Most of the processing preceded fine, however I noticed that openMP was not being disabled. This was most evident when the deblender was using several hundred percent cpu. Occasionally a processing job would seed to get stuck (not get past the deblending stage, yet still using 100% cpu) even when left for 24 hours. I attached to the process using gdb and found that some numpy routine was making some openblas calls. These calls would get into a state where libopenblas ,which is compiled into numpy, was issuing calls to sleep a tread, which would then turn over control to the kernel. The kernel would complete the sleep and immediately turn control back to openblas, which would then issue a thread sleep call. This kept the cpu using 100% cpu, but no work ever got done, and the loop could not exit.
Killing the process and restarting could get the processing past the particular patch/tract that was getting stuck, but sometimes a different tract/patch would get stuck.
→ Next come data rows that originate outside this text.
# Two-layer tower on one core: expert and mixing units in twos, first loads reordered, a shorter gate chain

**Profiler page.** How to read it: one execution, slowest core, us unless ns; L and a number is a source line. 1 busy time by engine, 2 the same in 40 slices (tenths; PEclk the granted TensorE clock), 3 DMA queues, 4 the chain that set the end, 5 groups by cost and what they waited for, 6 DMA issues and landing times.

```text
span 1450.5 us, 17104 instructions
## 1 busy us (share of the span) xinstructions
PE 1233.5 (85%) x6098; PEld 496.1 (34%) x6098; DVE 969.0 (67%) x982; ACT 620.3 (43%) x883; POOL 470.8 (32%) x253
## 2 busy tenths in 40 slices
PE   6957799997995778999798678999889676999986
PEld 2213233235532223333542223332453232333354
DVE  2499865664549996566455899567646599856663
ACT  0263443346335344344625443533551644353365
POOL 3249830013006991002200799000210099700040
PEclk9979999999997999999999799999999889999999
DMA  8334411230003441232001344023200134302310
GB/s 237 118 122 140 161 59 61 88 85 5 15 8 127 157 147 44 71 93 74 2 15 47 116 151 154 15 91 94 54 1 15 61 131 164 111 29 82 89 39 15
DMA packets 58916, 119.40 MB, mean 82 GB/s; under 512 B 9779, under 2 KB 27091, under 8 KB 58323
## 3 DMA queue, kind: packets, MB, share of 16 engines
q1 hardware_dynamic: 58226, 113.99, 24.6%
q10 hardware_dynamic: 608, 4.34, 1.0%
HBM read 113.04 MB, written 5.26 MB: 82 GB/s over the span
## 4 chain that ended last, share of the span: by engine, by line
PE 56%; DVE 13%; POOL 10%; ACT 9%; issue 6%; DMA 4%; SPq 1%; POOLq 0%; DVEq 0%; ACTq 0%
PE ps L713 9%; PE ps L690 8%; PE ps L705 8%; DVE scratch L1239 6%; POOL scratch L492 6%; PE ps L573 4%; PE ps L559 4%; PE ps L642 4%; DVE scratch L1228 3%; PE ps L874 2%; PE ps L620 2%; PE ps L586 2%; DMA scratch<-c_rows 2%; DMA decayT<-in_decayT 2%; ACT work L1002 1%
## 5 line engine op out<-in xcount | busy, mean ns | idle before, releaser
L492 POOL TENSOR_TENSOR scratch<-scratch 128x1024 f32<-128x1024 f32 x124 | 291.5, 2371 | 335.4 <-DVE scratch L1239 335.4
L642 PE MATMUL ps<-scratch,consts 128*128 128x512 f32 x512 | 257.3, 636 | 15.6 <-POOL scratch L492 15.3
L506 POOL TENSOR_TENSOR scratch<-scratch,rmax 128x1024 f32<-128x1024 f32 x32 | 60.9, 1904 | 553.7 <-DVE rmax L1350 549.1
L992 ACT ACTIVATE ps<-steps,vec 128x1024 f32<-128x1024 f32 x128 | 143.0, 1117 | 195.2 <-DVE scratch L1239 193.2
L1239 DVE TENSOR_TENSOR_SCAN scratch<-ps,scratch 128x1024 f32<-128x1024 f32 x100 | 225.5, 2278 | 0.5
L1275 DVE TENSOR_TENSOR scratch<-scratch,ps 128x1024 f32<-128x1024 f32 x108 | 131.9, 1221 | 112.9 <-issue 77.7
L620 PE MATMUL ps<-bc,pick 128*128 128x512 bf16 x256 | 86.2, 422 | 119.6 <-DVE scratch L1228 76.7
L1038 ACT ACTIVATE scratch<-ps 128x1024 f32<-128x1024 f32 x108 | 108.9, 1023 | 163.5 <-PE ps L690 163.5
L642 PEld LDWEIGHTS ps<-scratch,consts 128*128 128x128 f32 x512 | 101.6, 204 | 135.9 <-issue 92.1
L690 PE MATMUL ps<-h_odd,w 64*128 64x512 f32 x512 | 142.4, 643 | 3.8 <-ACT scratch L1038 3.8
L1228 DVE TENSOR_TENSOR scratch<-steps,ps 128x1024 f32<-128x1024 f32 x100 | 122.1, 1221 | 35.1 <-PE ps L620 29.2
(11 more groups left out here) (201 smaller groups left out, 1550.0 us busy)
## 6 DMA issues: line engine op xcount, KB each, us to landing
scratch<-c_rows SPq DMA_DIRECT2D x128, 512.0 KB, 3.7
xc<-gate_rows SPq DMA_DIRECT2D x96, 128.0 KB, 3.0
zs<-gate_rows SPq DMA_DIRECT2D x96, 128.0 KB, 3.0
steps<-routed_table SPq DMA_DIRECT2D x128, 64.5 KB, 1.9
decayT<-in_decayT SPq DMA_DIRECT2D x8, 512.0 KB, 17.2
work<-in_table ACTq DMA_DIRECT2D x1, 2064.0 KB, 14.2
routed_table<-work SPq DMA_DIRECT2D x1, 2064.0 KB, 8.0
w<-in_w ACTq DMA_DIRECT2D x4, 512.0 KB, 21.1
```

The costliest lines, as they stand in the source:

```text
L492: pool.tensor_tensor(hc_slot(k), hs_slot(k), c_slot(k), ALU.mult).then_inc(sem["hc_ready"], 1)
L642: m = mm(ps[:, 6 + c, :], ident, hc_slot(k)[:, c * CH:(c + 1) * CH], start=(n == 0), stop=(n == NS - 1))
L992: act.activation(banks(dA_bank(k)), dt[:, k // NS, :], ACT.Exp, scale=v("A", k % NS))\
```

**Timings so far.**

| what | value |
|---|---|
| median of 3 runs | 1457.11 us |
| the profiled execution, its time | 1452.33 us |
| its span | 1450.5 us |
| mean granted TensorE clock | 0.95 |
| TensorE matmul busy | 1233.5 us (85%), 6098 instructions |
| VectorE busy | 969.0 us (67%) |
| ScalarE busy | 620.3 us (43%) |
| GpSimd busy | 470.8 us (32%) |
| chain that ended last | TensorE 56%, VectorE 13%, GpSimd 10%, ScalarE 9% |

It was not deterministic but happened several times when processing all the patches in a tract.
Some relevant lines from the traceback when the program was in the sleep loop are below:
#0 0x00007fa6496d0e47 in sched_yield ()
|
at ../sysdeps/unix/syscall-template.S:81
|
#1 0x00007fa63ddbf365 in exec_blas_async_wait ()
|
from /software/lsstsw/stack/Linux64/miniconda2/3.19.0.lsst4/bin/../lib/libopenblas.so
|
#2 0x00007fa63ddbfa02 in exec_blas ()
|
from /software/lsstsw/stack/Linux64/miniconda2/3.19.0.lsst4/bin/../lib/libopenblas.so
|
#3 0x00007fa63ddbfd9d in blas_level1_thread ()
|
from /software/lsstsw/stack/Linux64/miniconda2/3.19.0.lsst4/bin/../lib/libopenblas.so
|
An obvious workaround for this is to simply disable multiple threads even when running only in a single process. This seems like it might be the right thing to do anyway, since we might expect contention between multiple users running pipeline jobs, or a single user running multiple pipeline jobs, even if each of those jobs is only a single process. Paul Price, this seems like something you probably know & care about.